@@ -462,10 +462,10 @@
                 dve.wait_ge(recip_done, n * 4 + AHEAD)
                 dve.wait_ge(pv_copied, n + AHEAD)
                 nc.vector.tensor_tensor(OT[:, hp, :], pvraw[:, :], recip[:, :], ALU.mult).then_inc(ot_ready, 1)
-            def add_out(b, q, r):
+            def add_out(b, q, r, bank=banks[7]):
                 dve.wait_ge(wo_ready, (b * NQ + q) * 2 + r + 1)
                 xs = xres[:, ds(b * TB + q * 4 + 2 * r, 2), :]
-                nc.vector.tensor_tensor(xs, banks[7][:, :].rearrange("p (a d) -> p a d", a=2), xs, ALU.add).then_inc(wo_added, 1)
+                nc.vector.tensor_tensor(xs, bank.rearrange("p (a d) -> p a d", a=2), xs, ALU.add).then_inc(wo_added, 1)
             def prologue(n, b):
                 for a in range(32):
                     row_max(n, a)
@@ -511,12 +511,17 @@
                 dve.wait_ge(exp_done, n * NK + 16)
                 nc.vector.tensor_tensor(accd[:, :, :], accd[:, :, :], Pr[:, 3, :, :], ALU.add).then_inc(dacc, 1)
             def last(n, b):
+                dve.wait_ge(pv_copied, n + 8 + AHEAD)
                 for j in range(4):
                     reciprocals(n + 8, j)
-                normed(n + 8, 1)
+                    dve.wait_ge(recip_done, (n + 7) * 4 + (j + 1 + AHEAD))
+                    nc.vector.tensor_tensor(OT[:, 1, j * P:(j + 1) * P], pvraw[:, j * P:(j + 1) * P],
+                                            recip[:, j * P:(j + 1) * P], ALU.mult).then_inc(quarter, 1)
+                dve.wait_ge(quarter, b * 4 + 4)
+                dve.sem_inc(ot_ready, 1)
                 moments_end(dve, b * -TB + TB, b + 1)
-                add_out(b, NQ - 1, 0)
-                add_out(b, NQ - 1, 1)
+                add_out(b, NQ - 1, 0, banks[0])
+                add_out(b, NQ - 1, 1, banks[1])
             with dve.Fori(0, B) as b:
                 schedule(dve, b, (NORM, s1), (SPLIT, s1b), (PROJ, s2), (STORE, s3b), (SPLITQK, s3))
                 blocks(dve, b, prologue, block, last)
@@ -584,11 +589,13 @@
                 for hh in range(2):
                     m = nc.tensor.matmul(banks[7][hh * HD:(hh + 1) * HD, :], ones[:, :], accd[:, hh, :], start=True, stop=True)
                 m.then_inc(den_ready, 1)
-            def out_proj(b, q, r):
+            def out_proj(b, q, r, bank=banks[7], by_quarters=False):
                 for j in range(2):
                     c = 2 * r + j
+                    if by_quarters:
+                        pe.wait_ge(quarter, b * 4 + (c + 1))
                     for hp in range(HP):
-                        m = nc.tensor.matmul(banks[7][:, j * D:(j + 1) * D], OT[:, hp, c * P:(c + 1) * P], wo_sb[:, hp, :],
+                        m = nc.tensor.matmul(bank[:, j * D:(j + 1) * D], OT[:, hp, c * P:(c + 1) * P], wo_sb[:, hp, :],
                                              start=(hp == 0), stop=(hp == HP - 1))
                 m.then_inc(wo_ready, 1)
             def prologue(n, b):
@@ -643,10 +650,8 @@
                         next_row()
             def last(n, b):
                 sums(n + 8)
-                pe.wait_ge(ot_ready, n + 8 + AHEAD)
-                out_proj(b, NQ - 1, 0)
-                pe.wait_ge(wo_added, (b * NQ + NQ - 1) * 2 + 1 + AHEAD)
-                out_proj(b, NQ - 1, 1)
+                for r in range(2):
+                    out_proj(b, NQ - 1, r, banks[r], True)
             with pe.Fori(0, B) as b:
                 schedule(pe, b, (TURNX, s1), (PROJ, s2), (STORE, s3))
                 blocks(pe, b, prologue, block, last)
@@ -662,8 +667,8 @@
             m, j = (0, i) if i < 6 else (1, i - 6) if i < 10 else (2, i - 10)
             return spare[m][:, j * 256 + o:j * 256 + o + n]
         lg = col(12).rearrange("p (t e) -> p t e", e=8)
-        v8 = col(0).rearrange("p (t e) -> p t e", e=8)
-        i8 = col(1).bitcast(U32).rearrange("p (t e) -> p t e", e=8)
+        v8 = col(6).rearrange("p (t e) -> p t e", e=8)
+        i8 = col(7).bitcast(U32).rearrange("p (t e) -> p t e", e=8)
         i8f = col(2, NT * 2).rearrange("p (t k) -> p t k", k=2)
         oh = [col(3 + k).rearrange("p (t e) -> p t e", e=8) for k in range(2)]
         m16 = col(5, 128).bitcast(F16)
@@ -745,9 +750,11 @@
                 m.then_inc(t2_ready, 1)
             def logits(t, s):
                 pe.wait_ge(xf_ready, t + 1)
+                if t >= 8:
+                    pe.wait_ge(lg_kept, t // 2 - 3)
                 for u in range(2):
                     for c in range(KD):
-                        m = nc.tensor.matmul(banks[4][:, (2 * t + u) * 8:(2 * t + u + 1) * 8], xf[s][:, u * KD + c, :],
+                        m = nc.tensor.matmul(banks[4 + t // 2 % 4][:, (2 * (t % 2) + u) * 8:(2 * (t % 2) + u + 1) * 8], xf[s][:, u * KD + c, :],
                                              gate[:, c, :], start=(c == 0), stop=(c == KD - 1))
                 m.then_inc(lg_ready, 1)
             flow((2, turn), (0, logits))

== Activity ==
A single number is the whole answer: please count how many lines of the records above include the string "mult".

== Exercise response ==
2